A solution containing 30 g of non - volatile solute exactly in 90 g of water has a vapour pressure of 2.8 kPa at 298 K. Further, 18 g of water is then added to the solution and the new vapour pressure becomes 2.9 kPa at 298 K. Calculate :
(i) Molar mass of the solute.
(ii) Vapour pressure of water at 298 K.

(i) Let, the molar mass of the solute be M g `mol^(-1)`
Now, the no. of moles of solvent (water),
`n_(1)=(90g)/(18g mol^(-1))=5 mol`
And, the no. of solute,
`n_(2)=(30g)/(M mol^(-1))=(30)/(M)mol`
`p_(1)=2.8` kPa
Applying the relation :
`(p_(1)^(0)p_(1))/(p_(1)^(0))=(n_(2))/(n_(1)+n_(2))`
`therefore (p_(2)^(0)-2.8)/(p_(1)^(0)=((30)/(M))/(5+(30)/(M))`
`therefore 1-(2.8)/(p_(1)^(0))=((30)/(M))/((5M+30)/(M))`
`therefore 1-(2.8)/(p_(1)^(0))=(30)/(5M+30)`
`therefore (2.8)/(p_(1)^(0))=1-(30)/(5M+30)`
`therefore (28)/(p_(1)^(0))=(5M+30-30)/(5M+30)`
`therefore (2.8)/(p_(1)^(0))=(5M)/(5M+30)`
`therefore (p_(1)^(0))/(2.8)=(5M+30)/(5M) " "` ....(i)
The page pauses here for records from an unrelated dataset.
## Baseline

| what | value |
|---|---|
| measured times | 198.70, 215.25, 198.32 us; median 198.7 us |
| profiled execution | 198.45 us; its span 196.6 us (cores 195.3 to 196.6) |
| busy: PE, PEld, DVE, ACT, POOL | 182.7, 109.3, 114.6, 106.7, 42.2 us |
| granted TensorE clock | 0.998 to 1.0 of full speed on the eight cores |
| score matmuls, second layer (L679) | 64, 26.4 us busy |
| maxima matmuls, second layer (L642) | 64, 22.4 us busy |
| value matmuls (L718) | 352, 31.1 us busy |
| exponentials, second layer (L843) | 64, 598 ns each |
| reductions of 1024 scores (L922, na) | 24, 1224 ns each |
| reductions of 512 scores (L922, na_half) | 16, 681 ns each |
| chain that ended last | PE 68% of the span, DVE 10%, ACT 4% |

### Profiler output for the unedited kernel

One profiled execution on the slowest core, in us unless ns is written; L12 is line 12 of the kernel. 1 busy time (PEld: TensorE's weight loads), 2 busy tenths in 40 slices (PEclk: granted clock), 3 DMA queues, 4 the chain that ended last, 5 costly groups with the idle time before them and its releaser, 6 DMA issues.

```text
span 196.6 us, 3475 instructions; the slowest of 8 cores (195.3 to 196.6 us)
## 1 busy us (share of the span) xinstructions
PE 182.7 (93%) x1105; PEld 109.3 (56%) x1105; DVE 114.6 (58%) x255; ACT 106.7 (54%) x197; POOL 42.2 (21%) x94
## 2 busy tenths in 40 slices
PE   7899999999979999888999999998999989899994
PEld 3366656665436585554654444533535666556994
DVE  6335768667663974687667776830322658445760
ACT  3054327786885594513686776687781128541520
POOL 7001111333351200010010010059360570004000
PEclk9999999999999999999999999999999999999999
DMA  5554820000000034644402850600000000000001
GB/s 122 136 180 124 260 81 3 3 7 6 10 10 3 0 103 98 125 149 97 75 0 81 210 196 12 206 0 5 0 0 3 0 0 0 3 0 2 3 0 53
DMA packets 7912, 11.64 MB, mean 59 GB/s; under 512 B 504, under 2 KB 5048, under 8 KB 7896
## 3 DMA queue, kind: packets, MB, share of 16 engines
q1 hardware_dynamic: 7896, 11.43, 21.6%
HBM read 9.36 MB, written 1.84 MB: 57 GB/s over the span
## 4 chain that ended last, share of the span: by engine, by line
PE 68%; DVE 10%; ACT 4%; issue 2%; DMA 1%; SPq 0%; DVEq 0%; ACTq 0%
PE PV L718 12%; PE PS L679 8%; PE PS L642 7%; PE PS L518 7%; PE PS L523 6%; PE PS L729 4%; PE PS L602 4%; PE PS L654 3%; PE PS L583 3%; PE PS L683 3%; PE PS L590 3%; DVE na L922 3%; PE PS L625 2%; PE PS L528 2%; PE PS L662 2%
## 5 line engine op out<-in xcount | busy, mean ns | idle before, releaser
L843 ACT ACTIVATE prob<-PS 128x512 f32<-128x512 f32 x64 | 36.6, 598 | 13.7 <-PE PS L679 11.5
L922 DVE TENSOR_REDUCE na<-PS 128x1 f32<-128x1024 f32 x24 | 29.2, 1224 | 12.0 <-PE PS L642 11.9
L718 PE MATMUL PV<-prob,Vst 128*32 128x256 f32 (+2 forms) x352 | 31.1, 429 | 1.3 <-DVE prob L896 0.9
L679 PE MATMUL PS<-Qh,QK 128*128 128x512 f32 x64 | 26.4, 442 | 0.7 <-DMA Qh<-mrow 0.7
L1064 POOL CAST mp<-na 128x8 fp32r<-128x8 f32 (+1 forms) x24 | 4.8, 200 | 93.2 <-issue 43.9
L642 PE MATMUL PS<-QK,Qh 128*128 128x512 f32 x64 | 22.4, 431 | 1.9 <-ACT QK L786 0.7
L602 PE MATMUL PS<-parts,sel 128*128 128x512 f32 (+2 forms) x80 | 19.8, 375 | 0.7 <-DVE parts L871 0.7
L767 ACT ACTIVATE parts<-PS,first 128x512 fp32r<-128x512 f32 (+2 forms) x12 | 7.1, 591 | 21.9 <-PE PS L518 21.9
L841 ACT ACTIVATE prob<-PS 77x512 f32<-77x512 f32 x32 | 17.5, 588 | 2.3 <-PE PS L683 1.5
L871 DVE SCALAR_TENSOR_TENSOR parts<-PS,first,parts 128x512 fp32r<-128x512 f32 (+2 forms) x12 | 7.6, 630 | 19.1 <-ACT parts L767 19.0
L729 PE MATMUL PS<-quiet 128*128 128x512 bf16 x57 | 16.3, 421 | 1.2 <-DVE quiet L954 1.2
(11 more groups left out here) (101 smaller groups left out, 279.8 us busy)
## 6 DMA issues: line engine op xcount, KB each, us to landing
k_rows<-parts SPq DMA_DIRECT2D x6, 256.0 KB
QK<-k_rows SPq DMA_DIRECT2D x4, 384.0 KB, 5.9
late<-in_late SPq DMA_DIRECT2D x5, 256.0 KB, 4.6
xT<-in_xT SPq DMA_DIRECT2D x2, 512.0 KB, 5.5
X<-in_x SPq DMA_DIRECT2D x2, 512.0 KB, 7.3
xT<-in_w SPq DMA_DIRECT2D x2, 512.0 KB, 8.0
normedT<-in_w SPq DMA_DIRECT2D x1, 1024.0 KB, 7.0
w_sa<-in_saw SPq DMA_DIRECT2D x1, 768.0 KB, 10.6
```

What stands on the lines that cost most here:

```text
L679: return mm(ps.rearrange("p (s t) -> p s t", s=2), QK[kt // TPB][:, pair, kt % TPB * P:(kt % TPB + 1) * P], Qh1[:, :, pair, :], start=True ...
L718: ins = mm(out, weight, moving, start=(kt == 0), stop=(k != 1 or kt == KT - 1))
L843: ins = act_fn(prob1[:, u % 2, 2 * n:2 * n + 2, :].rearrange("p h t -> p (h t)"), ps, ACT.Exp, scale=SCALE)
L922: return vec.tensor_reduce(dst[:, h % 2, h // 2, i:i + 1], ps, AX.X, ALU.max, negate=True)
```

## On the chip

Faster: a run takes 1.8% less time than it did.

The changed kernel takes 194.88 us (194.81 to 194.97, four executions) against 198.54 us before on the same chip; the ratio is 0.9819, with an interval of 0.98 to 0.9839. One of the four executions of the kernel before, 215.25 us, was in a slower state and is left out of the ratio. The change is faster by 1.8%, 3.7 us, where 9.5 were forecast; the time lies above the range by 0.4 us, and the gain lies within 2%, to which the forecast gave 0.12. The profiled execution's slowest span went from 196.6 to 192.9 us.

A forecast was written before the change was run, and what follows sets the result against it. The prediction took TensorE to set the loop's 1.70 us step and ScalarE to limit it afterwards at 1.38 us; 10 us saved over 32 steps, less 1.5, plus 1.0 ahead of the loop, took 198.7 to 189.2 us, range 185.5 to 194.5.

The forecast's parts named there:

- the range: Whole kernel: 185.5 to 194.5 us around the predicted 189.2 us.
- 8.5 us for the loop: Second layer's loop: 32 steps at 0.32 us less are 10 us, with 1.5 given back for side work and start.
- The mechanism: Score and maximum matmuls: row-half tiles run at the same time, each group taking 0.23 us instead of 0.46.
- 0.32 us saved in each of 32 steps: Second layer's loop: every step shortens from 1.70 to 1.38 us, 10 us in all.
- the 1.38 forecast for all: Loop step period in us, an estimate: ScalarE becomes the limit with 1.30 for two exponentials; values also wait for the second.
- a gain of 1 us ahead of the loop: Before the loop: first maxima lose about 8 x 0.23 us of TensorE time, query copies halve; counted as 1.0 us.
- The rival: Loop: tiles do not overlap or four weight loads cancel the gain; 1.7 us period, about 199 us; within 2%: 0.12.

After the addition of 18 g of water :
`n_(1)=(90+18)/(18)=6mol`
`p_(1)=2.9` kPa
Aganin, applying the relation :
`(p_(1)^(0)-p_(1))/(p_(1)^(0))=(n_(2))/(n_(1)+n_(2))`
`therefore (p_(1)^(0)-2.9)/(p_(1)^(0))=((30)/(M))/(6+(30)/(M))`
`therefore 1-(2.9)/(p_(1)^(0))=((30)/(M))/((6M+30)/(M))`
`therefore 1-(2.9)/(p_(1)^(0))=(30)/(6M+30)`
`therefore (2.9)/(p_(1)^(0))=1-(30)/(6M+30)`
`therefore (2.9)/(p_(1)^(0))=(6M+30-30)/(6M+30)`
`therefore (2.9)/(p_(1)^(0))=(6M)/(6M+30)`
`therefore (p_(1)^(0))/(2.9)=(6M+30)/(6M) " "` ....(ii)
Dividing equation (i) or (ii), we have :
`(2.9)/(2.8)=((5M+30)/(5M))/((6M+30)/(6M))`
`(2.9)/(2.8)xx(6M+30)/(6)=(5M+30)/(5)`
`2.9xx5xx(6M+30)=2.8xx6xx(5M+30)`
`87M+435=84M+504`
3 M = 69
M = 23
Therefore, the molar mass of the solute is 23 g `mol^(-1)`.
(ii) Putting the value of M in equation (i), we have :
`(p_(1)^(0))/(2.8)=(5xx23+30)/(5xx23)`
`therefore (p_(1)^(0))/(2.8)=(145)/(115)`
`therefore p_(1)^(0)=3.53` kPa
Hence, the vapour pressure of water at 298 K is 3.53 kPa.